Core advantage: logarithmic search (O(log n)), guaranteed balance, efficient disk I/O (groups keys in blocks). Solves problems of unbalanced trees (linked lists in worst case).
Design principle: minimize disk I/O operations. Single node access: read multiple keys (block size). Reduces tree height, speeds searches dramatically.

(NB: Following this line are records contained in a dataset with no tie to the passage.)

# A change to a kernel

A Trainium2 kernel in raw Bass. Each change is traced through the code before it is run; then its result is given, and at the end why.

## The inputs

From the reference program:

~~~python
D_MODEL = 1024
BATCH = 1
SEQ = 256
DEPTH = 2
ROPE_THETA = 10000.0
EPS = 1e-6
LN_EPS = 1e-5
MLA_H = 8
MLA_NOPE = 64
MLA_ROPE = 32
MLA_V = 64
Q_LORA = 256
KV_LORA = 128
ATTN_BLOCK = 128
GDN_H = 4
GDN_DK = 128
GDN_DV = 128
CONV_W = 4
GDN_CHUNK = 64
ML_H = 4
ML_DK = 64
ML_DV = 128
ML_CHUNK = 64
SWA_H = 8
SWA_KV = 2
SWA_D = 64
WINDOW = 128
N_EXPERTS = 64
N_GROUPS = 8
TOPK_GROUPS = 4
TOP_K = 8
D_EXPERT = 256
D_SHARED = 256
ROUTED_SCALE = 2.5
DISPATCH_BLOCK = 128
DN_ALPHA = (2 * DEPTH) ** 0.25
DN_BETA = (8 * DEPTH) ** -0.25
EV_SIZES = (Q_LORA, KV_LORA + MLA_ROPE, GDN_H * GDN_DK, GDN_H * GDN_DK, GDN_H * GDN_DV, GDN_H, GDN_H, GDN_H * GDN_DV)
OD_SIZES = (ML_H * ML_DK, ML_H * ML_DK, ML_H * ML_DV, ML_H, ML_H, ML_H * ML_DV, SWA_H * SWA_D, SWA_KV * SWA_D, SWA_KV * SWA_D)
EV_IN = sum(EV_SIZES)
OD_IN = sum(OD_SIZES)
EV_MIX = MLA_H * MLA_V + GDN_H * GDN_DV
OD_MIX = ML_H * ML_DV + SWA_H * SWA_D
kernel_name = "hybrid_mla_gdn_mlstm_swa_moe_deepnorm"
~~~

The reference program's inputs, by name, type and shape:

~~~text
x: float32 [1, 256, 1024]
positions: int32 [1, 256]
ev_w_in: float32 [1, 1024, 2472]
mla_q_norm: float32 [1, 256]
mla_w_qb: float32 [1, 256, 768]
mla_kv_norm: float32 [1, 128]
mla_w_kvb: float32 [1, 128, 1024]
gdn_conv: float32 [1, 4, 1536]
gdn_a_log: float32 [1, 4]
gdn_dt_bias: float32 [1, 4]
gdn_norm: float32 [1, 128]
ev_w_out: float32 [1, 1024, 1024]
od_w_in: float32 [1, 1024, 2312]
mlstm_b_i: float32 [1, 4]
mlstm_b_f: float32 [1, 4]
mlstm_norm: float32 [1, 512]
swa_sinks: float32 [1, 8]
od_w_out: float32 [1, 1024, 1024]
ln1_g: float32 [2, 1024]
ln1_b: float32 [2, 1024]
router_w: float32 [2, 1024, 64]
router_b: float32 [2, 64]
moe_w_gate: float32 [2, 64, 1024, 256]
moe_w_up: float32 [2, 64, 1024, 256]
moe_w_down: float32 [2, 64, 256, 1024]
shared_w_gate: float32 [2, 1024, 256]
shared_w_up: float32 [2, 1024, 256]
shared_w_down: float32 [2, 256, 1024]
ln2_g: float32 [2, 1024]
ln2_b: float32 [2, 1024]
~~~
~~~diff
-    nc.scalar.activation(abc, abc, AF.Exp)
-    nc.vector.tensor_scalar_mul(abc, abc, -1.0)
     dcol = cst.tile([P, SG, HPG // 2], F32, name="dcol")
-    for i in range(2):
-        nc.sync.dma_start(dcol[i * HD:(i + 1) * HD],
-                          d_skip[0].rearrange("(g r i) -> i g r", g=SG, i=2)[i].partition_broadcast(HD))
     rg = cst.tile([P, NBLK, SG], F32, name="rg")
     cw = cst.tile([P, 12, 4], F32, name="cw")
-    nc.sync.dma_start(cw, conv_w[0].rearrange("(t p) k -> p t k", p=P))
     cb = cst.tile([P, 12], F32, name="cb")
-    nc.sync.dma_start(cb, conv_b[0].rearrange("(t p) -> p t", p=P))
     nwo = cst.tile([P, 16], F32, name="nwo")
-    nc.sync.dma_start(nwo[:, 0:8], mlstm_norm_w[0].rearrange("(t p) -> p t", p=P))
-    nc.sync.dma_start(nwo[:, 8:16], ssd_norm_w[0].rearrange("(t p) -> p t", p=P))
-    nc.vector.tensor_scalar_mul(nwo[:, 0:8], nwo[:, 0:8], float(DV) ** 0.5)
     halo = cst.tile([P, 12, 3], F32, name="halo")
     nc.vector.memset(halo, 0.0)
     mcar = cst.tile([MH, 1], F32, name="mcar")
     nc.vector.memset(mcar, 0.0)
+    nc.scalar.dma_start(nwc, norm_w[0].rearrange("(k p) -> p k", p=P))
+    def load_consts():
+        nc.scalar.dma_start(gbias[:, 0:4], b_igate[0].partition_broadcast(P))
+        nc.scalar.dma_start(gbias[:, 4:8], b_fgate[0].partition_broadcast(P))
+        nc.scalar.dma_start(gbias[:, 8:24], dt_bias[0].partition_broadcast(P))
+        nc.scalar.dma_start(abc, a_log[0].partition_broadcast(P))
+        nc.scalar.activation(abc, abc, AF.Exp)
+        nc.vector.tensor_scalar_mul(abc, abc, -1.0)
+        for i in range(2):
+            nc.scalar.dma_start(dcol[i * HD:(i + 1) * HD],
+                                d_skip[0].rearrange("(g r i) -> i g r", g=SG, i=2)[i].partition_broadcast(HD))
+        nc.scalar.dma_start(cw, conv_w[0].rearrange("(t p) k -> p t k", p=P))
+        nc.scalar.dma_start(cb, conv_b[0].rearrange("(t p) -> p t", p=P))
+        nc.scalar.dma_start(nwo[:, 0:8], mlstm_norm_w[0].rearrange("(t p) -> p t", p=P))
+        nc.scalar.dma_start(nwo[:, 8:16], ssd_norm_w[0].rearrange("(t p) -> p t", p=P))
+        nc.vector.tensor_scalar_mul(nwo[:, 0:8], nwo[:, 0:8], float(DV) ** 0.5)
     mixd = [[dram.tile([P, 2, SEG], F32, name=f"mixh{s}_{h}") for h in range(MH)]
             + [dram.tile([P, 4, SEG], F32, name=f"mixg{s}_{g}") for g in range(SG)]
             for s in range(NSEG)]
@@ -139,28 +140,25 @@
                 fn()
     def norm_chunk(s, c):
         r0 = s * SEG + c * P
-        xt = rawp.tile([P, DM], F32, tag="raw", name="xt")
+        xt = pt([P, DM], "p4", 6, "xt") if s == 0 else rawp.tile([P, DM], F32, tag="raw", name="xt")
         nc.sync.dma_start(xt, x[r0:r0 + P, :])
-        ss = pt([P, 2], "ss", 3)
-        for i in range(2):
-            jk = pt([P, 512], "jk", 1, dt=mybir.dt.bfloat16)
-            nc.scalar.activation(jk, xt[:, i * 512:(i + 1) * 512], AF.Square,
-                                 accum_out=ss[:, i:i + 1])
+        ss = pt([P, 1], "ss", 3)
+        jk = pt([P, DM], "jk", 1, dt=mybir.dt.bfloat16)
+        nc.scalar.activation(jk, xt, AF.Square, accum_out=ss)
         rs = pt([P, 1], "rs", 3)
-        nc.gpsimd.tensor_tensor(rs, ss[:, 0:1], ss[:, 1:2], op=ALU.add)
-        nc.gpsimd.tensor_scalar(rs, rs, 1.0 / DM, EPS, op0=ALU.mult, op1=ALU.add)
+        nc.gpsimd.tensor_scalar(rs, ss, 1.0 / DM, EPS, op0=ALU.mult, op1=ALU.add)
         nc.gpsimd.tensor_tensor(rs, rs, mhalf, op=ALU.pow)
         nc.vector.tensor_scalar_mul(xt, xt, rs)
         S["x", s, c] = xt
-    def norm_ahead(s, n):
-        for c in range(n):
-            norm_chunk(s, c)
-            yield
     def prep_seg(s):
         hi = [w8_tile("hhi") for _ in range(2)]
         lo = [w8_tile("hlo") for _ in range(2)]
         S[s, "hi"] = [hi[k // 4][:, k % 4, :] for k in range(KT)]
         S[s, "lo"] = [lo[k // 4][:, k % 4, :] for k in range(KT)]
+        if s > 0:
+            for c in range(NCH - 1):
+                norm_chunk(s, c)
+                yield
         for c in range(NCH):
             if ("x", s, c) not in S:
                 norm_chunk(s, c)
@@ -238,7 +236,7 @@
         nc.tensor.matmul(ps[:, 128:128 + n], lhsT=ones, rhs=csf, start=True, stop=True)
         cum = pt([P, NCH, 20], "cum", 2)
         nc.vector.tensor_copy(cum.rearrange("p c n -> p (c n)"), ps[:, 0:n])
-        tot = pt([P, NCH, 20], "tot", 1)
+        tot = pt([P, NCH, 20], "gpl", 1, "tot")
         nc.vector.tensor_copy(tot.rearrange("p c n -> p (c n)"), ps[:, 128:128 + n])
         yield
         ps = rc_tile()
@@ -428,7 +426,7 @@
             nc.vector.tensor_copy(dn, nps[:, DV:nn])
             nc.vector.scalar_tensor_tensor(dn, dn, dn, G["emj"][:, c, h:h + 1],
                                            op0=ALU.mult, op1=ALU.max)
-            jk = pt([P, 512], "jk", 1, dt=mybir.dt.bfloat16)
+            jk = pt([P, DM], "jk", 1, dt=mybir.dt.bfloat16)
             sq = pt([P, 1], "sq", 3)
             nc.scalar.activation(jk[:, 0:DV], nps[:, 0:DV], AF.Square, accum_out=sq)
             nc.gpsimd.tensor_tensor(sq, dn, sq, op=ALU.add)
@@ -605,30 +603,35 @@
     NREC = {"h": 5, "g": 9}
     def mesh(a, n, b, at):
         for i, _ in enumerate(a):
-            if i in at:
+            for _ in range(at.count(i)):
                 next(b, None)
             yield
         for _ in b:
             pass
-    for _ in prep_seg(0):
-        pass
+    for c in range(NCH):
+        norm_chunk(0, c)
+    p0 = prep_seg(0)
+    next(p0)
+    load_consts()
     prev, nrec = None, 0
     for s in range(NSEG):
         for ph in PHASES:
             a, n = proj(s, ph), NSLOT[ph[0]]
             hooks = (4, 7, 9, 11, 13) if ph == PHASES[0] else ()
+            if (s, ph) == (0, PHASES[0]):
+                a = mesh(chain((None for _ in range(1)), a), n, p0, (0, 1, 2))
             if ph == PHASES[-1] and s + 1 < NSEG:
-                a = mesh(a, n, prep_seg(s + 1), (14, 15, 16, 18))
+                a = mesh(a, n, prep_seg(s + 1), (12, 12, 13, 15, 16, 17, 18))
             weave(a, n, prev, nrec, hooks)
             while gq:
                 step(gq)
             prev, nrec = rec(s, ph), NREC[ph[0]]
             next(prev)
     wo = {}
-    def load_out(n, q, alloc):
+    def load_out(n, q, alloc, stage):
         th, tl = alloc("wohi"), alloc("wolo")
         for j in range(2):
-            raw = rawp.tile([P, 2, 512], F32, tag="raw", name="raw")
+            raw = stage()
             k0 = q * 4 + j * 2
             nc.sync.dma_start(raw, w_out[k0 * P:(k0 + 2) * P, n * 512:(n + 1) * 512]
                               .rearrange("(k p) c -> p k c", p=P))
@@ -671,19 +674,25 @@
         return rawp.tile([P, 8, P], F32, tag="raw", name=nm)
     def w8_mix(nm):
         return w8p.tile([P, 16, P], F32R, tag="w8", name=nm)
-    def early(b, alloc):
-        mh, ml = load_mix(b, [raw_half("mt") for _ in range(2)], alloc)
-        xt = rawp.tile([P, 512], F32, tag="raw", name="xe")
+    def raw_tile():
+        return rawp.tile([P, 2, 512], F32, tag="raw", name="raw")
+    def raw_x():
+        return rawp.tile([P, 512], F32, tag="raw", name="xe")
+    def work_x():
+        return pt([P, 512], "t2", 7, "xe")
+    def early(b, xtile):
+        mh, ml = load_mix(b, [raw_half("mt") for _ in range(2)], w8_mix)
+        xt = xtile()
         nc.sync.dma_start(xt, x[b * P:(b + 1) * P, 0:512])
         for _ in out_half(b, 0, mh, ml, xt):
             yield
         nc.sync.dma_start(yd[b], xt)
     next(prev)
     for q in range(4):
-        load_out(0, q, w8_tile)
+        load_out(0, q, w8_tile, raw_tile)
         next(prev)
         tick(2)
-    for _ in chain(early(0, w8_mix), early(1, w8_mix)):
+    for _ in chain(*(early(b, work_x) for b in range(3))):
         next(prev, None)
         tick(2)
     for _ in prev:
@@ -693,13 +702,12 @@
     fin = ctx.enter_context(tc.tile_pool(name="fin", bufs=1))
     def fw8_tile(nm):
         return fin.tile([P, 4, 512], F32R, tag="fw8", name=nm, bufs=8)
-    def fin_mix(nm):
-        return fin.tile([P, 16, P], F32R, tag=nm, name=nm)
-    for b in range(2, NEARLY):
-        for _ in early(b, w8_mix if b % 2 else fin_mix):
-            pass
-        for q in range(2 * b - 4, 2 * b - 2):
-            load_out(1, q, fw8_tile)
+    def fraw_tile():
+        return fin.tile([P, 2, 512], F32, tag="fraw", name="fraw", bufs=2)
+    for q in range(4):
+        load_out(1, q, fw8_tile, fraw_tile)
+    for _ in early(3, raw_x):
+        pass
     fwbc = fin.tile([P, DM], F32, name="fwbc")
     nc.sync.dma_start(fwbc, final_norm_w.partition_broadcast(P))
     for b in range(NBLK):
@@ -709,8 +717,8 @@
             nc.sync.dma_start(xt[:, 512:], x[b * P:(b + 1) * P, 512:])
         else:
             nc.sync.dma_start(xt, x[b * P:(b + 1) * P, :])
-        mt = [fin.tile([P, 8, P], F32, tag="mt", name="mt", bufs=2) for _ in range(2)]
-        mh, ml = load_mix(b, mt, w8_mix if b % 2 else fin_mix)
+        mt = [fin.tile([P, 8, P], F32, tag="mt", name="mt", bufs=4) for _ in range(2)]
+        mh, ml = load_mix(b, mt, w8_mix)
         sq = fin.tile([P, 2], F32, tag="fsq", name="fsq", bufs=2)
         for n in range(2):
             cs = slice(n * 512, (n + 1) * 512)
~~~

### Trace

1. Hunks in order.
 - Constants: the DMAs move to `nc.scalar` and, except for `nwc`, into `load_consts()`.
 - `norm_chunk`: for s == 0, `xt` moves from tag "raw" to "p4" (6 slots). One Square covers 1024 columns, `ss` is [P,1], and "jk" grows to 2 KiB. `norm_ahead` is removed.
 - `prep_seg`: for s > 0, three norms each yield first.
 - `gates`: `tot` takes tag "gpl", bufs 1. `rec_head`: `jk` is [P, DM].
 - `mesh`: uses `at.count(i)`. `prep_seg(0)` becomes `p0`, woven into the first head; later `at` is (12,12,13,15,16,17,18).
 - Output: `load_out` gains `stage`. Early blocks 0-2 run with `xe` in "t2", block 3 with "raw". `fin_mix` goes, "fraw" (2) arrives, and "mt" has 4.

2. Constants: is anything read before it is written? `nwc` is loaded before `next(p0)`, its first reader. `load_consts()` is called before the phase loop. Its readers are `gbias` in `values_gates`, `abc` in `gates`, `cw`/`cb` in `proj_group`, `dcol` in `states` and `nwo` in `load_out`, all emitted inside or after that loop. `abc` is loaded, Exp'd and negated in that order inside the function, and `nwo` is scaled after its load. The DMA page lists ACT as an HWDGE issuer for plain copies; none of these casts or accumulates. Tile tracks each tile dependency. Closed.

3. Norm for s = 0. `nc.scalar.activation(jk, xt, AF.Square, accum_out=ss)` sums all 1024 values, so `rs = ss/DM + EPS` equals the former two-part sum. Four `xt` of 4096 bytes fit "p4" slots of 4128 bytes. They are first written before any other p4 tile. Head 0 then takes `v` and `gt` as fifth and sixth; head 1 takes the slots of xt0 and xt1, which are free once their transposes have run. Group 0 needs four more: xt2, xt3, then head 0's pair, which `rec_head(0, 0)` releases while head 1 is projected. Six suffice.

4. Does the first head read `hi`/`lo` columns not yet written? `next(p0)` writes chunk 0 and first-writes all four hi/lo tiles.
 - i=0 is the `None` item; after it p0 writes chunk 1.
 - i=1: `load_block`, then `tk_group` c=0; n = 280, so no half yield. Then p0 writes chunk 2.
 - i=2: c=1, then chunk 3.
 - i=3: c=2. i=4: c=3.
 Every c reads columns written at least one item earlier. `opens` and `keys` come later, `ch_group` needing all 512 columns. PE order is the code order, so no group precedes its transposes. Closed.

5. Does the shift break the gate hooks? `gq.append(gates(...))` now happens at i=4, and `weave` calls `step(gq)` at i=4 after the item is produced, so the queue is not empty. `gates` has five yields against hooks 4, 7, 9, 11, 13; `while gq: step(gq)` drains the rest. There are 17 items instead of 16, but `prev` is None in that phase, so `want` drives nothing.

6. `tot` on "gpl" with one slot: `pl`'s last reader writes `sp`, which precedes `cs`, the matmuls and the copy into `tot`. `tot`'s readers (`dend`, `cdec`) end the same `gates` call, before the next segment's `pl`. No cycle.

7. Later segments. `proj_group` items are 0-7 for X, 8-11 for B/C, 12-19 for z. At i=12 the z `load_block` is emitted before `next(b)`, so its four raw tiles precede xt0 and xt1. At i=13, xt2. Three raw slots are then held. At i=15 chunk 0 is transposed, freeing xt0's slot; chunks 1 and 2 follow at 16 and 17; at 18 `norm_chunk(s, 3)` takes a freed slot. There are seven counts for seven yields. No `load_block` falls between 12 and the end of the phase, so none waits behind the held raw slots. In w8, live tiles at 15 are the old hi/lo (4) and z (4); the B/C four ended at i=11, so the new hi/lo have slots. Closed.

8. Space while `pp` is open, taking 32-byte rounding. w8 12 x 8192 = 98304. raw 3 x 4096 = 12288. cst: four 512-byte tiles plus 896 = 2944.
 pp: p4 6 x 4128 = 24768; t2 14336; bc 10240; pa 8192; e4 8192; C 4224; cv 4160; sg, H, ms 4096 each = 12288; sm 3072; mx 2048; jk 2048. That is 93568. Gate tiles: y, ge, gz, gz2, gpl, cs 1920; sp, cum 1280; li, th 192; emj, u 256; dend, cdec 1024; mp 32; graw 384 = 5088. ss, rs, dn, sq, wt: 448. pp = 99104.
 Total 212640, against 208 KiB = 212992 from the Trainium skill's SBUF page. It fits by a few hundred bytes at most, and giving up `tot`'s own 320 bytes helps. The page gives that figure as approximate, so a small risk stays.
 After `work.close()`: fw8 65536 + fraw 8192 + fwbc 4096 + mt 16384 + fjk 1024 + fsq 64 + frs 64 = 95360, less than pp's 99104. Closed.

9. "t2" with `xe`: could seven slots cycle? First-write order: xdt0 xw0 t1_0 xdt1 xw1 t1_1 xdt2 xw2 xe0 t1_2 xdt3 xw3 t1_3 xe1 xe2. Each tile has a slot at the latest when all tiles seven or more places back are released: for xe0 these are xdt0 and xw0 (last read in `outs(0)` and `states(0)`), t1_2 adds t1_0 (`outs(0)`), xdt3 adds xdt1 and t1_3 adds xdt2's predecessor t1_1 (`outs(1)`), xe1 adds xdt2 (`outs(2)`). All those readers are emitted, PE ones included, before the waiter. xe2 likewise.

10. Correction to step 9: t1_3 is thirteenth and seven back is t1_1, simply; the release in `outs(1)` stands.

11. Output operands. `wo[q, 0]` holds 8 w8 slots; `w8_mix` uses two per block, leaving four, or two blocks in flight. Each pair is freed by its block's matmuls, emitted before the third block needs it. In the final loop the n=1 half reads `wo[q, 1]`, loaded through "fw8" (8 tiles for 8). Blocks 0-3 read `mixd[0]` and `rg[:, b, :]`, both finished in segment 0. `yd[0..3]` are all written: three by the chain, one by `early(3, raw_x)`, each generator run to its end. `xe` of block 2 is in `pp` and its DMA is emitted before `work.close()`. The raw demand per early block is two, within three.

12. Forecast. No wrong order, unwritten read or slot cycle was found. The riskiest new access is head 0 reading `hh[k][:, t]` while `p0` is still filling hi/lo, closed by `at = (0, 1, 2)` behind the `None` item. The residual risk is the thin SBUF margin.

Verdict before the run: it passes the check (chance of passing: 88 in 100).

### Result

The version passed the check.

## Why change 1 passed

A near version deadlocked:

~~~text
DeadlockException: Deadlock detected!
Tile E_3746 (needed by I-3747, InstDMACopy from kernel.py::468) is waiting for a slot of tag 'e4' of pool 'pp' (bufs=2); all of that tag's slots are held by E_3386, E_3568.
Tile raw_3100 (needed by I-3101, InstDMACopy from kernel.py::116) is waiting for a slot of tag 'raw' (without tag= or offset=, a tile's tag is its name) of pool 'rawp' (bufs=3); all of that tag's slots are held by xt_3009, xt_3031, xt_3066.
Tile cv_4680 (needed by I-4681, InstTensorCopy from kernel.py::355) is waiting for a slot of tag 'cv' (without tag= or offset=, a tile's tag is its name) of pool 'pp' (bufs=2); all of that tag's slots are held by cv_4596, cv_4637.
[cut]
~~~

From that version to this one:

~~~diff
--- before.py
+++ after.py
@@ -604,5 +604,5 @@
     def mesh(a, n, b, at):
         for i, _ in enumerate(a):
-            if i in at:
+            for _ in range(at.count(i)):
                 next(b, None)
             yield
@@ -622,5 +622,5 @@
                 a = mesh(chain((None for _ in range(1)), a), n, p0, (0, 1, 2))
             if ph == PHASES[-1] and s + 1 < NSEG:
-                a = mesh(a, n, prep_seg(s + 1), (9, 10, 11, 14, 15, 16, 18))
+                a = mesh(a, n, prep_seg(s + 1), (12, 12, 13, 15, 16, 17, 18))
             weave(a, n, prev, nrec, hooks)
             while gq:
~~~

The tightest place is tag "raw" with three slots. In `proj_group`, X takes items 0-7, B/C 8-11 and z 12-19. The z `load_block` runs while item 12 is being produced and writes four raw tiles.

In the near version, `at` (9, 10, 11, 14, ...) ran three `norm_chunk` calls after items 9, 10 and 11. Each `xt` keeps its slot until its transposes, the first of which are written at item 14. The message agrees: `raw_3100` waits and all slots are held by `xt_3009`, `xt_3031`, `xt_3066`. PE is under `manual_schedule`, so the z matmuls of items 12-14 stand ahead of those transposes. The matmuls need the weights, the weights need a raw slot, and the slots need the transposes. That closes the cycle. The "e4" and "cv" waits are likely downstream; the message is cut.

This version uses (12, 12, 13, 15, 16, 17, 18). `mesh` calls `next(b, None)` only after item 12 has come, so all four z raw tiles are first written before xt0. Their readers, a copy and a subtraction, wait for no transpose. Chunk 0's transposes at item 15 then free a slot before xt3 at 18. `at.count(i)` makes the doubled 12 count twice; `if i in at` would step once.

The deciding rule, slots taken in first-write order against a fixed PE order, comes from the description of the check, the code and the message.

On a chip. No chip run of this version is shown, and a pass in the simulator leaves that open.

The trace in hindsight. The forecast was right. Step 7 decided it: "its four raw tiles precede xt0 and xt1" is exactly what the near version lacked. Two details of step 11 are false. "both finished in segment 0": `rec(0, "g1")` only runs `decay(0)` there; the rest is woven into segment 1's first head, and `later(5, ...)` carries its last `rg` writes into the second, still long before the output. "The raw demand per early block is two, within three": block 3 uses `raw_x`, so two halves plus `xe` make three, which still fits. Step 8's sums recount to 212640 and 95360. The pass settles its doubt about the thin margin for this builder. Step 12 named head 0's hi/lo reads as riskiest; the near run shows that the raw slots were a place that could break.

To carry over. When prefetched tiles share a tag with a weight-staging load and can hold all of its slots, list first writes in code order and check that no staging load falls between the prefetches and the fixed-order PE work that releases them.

"B-Trees revolutionized database indexing by optimizing for disk I/O patterns. Balanced guarantee ensures predictable performance, making them foundational for modern databases." -- Index structures
B-Tree Properties
Definition
B-Tree of order m: each node has at most m children. Properties: (1) all leaves same depth, (2) all internal nodes (except root) have >= ⌈m/2⌉ children, (3) root has >= 2 children (if not leaf).
Balanced Guarantee
All leaves same depth: no unbalanced branches. Height O(log n) guaranteed. Search, insert, delete all O(log n). Predictable performance.
Key Distribution
Keys sorted within nodes and globally. Node with k children has k-1 keys. Enables binary search within node, guides traversal.
Fill Factor
Nodes at least half full (except root). Ensures efficient space usage. Prevents mostly-empty nodes wasting resources.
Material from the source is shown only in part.